§ Work order
The whole set of entries is to be restated word for word.

[Dataset items]
--- START ---

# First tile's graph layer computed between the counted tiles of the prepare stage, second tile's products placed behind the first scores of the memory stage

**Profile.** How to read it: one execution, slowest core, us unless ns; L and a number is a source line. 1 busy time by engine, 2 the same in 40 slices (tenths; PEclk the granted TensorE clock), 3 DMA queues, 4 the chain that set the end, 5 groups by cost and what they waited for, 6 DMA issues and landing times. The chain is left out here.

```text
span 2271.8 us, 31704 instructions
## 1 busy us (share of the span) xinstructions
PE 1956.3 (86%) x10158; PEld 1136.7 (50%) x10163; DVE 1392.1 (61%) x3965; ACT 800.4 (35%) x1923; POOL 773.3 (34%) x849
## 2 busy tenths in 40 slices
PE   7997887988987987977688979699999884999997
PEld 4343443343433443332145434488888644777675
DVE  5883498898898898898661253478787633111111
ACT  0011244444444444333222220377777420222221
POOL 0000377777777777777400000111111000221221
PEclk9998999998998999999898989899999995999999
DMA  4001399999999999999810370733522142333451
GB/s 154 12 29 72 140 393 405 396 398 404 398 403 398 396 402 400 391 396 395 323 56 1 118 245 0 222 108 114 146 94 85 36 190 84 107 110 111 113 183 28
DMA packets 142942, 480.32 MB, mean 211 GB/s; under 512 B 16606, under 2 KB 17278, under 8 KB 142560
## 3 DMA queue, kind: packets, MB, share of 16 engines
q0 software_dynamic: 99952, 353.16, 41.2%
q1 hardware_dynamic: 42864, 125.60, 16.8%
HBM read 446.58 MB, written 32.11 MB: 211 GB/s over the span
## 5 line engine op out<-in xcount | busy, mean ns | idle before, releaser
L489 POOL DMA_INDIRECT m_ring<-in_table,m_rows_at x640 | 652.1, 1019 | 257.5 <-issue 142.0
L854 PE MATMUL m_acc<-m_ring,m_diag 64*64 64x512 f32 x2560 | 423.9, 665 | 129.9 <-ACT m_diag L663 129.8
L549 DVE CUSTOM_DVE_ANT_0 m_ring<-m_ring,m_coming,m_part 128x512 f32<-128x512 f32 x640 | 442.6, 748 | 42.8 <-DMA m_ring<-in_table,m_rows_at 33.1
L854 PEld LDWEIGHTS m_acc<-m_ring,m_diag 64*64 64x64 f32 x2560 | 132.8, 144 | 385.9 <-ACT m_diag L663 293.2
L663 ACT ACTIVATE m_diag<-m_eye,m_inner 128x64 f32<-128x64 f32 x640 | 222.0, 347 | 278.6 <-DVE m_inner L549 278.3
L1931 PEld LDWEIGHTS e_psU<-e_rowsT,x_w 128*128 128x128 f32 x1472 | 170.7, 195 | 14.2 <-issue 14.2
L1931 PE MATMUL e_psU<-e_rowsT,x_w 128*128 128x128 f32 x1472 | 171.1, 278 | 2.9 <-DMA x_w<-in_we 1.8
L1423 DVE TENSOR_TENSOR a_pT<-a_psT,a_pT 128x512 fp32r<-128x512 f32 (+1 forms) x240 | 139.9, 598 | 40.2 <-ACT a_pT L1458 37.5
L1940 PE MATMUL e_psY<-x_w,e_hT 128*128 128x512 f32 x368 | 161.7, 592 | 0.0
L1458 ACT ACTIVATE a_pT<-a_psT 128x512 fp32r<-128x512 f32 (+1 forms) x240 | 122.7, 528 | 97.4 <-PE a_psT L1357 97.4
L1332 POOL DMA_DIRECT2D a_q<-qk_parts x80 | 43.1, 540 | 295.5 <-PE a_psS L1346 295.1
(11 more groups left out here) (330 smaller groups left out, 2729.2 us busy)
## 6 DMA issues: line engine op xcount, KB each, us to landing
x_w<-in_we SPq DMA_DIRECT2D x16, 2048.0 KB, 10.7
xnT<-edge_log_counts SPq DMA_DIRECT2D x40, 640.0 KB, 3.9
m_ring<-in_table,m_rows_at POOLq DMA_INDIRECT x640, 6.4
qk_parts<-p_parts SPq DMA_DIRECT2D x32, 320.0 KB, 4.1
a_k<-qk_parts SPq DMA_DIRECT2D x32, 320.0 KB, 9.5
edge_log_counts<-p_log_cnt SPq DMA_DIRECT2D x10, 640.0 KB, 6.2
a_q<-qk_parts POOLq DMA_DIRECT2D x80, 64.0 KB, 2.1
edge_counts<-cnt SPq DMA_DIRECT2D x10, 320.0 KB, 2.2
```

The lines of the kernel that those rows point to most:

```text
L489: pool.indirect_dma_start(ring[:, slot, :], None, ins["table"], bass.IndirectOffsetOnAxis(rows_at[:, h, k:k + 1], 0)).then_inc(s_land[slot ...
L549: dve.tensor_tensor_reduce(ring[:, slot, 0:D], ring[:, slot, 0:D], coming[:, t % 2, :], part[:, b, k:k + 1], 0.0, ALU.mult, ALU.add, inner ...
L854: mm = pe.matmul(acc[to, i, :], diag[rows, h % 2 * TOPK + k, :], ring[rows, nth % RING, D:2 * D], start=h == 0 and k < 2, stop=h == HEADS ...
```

--- END ---

§ Task output
# First tile's graph layer computed between the counted tiles of the prepare stage, second tile's products placed behind the first scores of the memory stage

**Profile.** How to read it: one execution, slowest core, us unless ns; L and a number is a source line. 1 busy time by engine, 2 the same in 40 slices (tenths; PEclk the granted TensorE clock), 3 DMA queues, 4 the chain that set the end, 5 groups by cost and what they waited for, 6 DMA issues and landing times. The chain is left out here.

```text
span 2271.8 us, 31704 instructions
## 1 busy us (share of the span) xinstructions
PE 1956.3 (86%) x10158; PEld 1136.7 (50%) x10163; DVE 1392.1 (61%) x3965; ACT 800.4 (35%) x1923; POOL 773.3 (34%) x849
## 2 busy tenths in 40 slices
PE   7997887988987987977688979699999884999997
PEld 4343443343433443332145434488888644777675
DVE  5883498898898898898661253478787633111111
ACT  0011244444444444333222220377777420222221
POOL 0000377777777777777400000111111000221221
PEclk9998999998998999999898989899999995999999
DMA  4001399999999999999810370733522142333451
GB/s 154 12 29 72 140 393 405 396 398 404 398 403 398 396 402 400 391 396 395 323 56 1 118 245 0 222 108 114 146 94 85 36 190 84 107 110 111 113 183 28
DMA packets 142942, 480.32 MB, mean 211 GB/s; under 512 B 16606, under 2 KB 17278, under 8 KB 142560
## 3 DMA queue, kind: packets, MB, share of 16 engines
q0 software_dynamic: 99952, 353.16, 41.2%
q1 hardware_dynamic: 42864, 125.60, 16.8%
HBM read 446.58 MB, written 32.11 MB: 211 GB/s over the span
## 5 line engine op out<-in xcount | busy, mean ns | idle before, releaser
L489 POOL DMA_INDIRECT m_ring<-in_table,m_rows_at x640 | 652.1, 1019 | 257.5 <-issue 142.0
L854 PE MATMUL m_acc<-m_ring,m_diag 64*64 64x512 f32 x2560 | 423.9, 665 | 129.9 <-ACT m_diag L663 129.8
L549 DVE CUSTOM_DVE_ANT_0 m_ring<-m_ring,m_coming,m_part 128x512 f32<-128x512 f32 x640 | 442.6, 748 | 42.8 <-DMA m_ring<-in_table,m_rows_at 33.1
L854 PEld LDWEIGHTS m_acc<-m_ring,m_diag 64*64 64x64 f32 x2560 | 132.8, 144 | 385.9 <-ACT m_diag L663 293.2
L663 ACT ACTIVATE m_diag<-m_eye,m_inner 128x64 f32<-128x64 f32 x640 | 222.0, 347 | 278.6 <-DVE m_inner L549 278.3
L1931 PEld LDWEIGHTS e_psU<-e_rowsT,x_w 128*128 128x128 f32 x1472 | 170.7, 195 | 14.2 <-issue 14.2
L1931 PE MATMUL e_psU<-e_rowsT,x_w 128*128 128x128 f32 x1472 | 171.1, 278 | 2.9 <-DMA x_w<-in_we 1.8
L1423 DVE TENSOR_TENSOR a_pT<-a_psT,a_pT 128x512 fp32r<-128x512 f32 (+1 forms) x240 | 139.9, 598 | 40.2 <-ACT a_pT L1458 37.5
L1940 PE MATMUL e_psY<-x_w,e_hT 128*128 128x512 f32 x368 | 161.7, 592 | 0.0
L1458 ACT ACTIVATE a_pT<-a_psT 128x512 fp32r<-128x512 f32 (+1 forms) x240 | 122.7, 528 | 97.4 <-PE a_psT L1357 97.4
L1332 POOL DMA_DIRECT2D a_q<-qk_parts x80 | 43.1, 540 | 295.5 <-PE a_psS L1346 295.1
(11 more groups left out here) (330 smaller groups left out, 2729.2 us busy)
## 6 DMA issues: line engine op xcount, KB each, us to landing
x_w<-in_we SPq DMA_DIRECT2D x16, 2048.0 KB, 10.7
xnT<-edge_log_counts SPq DMA_DIRECT2D x40, 640.0 KB, 3.9
m_ring<-in_table,m_rows_at POOLq DMA_INDIRECT x640, 6.4
qk_parts<-p_parts SPq DMA_DIRECT2D x32, 320.0 KB, 4.1
a_k<-qk_parts SPq DMA_DIRECT2D x32, 320.0 KB, 9.5
edge_log_counts<-p_log_cnt SPq DMA_DIRECT2D x10, 640.0 KB, 6.2
a_q<-qk_parts POOLq DMA_DIRECT2D x80, 64.0 KB, 2.1
edge_counts<-cnt SPq DMA_DIRECT2D x10, 320.0 KB, 2.2
```

The lines of the kernel that those rows point to most:

```text
L489: pool.indirect_dma_start(ring[:, slot, :], None, ins["table"], bass.IndirectOffsetOnAxis(rows_at[:, h, k:k + 1], 0)).then_inc(s_land[slot ...
L549: dve.tensor_tensor_reduce(ring[:, slot, 0:D], ring[:, slot, 0:D], coming[:, t % 2, :], part[:, b, k:k + 1], 0.0, ALU.mult, ALU.add, inner ...
L854: mm = pe.matmul(acc[to, i, :], diag[rows, h % 2 * TOPK + k, :], ring[rows, nth % RING, D:2 * D], start=h == 0 and k < 2, stop=h == HEADS ...
```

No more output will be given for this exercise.